И, как живая, как то, что никогда не может быть забыто, встала перед ним ночь – угарная, чадная ночь. В эту ночь, два года тому назад, он отдал свое чистое тело и свои первые чистые поцелуи развратной и бесстыдной женщине. Ее звали Луиза; она была одета в гусарский костюм и постоянно жаловалась, что у нее лопаются рейтузы. Павел почти не помнит, как он был с нею, и помнит хорошо только свой дом, куда он вернулся поздно, незадолго до рассвета. Дом был темен и тих; в столовой стоял приготовленный для него ужин, и толстая котлета была покрыта слоем белого застывшего жира. От пива его мучила тошнота, и когда он лег, лепной потолок, скудно озаренный свечой, заколыхался, завертелся и поплыл. Он несколько раз выходил, пошатываясь, стараясь не шуметь и цепляясь за стулья, и пол под непривычными босыми ногами был страшно холодный и скользкий, и от этого необычайного холода становилось особенно ясно, что давно уже ночь и все тихо спят, а он один ходит и мучится болью, чуждою всему этому чистому и хорошему дому.
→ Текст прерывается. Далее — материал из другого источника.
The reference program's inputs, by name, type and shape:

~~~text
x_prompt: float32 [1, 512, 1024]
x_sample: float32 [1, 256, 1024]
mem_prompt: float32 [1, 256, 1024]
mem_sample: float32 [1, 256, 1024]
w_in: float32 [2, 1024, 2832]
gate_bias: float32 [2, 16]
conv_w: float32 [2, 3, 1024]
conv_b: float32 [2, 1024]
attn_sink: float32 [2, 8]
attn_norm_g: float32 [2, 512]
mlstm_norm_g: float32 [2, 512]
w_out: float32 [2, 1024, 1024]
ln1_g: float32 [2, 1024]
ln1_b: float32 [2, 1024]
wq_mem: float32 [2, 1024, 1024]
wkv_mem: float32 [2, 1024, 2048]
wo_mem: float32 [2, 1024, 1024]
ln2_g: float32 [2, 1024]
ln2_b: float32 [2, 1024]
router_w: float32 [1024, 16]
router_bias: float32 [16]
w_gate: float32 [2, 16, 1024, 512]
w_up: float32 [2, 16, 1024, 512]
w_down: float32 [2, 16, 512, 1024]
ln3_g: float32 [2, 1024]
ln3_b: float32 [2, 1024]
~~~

Павел с ненавистью оглядел свою комнату и противный лепной потолок и, покорный перед нахлынувшими воспоминаниями, отдался их страшной власти.
Он вспомнил Петрова, красивого и самоуверенного юношу, который совершенно спокойно и без страсти говорил о продажных женщинах и учил товарищей:
– Я никогда не позволю себе целовать продажную женщину. Целовать можно только тех, кого любишь и уважаешь, но не эту дрянь.
– А если она тебя целует? – спрашивал Павел.
– Пусть!.. Я отвертываюсь.
Павел горько и печально улыбался. Он не умел поступать так, как Петров, и целовал этих женщин. Его губы касались их холодного тела, и было однажды, – и это страшно вспомнить, – он, со странным вызовом самому себе, целовал вялую руку, пахнувшую духами и пивом. Он целовал, точно казнил себя; он целовал, точно губы его могли произвести чудо и превратить продажную женщину в чистую, прекрасную, достойную великой любви, жаждою которой сгорало его сердце. А она сказала:
– Какой вы лизун!
И от нее он заболел. Заболел постыдною и грязною болезнью, о которой люди говорят тайком, глумливым шепотом, прячась за закрытыми дверьми, болезнью, о которой нельзя подумать без ужаса и отвращения к себе.